Galatea aveva diligentemente atteso il tramonto per recarsi al punto di ritrovo che aveva concordato con Kanon quello stesso giorno, prima che lui si recasse all’incontro che lo avrebbe reso protagonista di fronte a tutto il Tempio.
Era estremamente sicura che sarebbe riuscito a prevalere sul suo Gemello e conquistare la Cloth per la quale si sarebbero scontrati. Eppure…
Una strana sensazione di vuoto si stava impadronendo di lei, pian piano che il tempo passava e che il sole spariva al di là del promontorio, rendendo il paesaggio attorno a lei sempre più cupo.
“Arriverà, magari è solo in ritardo…” Iniziò a pensare, finendo poi per preoccuparsi ulteriormente quando le sfumature arancioni iniziavano via via a scemare.
Almeno fino a che non vide una figura famigliare camminarle incontro.
La ragazza si alzò di scatto, sciogliendo un po’ la tensione che aveva iniziato a serrarle lo stomaco e finì di torturarsi l’unghia del pollice mentre si alzava da terra, dove si era seduta con la schiena contro la roccia che, oscurava la sua visuale a qualsiasi persona fosse capitata lì.
Ma c’era qualcosa di strano nell’andatura del nuovo venuto, nonostante fosse fasciato da quella che, riconosceva essere, l’armatura dei Gemelli. Riconobbe l’elmo, adornato ai lati da due facce complementari, come la cascata di capelli biondi che risplendevano sotto il tramonto, incredibilmente simili all’oro della Cloth, che rifulgeva sotto il bagliore del Tempio.
Il volto del ragazzo era in penombra, colpa appunto del grande elmo che gli ricadeva sulla fronte, ma gli occhi verdi non sorridevano nonostante le sue labbra fossero leggermente piegate all’insù.
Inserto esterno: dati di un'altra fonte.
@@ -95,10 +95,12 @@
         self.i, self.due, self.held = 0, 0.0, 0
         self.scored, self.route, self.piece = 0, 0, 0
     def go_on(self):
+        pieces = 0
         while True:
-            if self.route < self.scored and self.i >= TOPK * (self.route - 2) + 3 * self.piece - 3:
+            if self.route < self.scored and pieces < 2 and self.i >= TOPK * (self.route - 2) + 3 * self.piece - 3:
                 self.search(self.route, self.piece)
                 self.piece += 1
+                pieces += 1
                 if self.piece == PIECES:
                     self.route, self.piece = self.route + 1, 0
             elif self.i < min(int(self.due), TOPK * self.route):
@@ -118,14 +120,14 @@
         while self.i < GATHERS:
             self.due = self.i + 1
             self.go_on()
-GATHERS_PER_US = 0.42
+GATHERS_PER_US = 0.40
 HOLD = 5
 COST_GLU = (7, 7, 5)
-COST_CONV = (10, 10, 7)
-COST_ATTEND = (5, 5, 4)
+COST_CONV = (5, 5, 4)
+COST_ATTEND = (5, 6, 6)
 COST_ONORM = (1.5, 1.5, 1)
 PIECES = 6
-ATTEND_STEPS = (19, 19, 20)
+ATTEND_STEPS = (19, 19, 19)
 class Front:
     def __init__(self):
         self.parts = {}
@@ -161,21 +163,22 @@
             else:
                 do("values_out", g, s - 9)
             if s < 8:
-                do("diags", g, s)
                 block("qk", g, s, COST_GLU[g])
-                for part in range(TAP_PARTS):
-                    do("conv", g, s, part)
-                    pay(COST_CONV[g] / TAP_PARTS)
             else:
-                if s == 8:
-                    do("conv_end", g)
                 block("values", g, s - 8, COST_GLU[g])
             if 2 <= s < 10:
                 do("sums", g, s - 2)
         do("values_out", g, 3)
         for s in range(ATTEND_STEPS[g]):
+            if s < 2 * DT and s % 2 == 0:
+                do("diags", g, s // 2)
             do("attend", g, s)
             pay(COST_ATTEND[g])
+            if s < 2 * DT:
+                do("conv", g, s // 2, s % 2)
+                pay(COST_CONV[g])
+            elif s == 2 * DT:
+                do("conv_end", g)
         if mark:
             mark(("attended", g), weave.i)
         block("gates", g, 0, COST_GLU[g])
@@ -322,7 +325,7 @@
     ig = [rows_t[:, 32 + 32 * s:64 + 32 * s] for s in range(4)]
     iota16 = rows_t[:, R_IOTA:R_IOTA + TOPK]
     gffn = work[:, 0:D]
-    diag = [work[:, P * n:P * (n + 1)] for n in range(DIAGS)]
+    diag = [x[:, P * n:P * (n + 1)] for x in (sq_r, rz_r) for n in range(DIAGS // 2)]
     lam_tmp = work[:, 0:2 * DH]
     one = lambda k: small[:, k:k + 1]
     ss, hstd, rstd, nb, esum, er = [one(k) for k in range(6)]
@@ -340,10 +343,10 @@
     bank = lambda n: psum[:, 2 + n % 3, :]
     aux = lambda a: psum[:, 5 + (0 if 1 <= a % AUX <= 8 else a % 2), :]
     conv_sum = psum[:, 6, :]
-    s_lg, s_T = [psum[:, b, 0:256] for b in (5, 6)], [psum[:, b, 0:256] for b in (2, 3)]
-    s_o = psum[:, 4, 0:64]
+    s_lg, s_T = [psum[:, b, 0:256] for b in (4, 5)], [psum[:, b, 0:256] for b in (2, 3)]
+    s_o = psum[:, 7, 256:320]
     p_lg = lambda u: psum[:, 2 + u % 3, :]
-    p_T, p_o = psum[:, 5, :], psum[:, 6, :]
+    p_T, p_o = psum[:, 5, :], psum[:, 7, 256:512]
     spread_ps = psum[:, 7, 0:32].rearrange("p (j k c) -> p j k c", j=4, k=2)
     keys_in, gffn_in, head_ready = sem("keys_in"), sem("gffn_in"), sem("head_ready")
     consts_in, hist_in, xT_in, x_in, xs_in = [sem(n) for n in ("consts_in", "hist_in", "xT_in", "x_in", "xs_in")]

Galatea rimase ad osservarlo, fino a che non le fu di fronte, a fronteggiarla con la sua quasi imponente altezza. E fu estremamente sicura che quello di fronte a sé non fosse assolutamente Kanon. Non sarebbe giunto così composto. Conoscendolo si sarebbe lanciato verso di lei a braccia aperte, per gioire insieme della sua incredibile conquista.
Non disse nulla però, la sua espressione la diceva lunga sul suo disappunto, ma d'altronde non era colpa di Saga se il suo gemello non era riuscito a batterlo. Ma lei era incredibilmente amareggiata da come erano andate le cose e strinse i pungi mentre cercava di sorreggere lo sguardo quasi dispiaciuto di lui.
«Mi ha detto dove trovarti…» iniziò, senza esprimere il soggetto di quella frase, sapendo che la ragazza avrebbe capito perfettamente di chi parlasse.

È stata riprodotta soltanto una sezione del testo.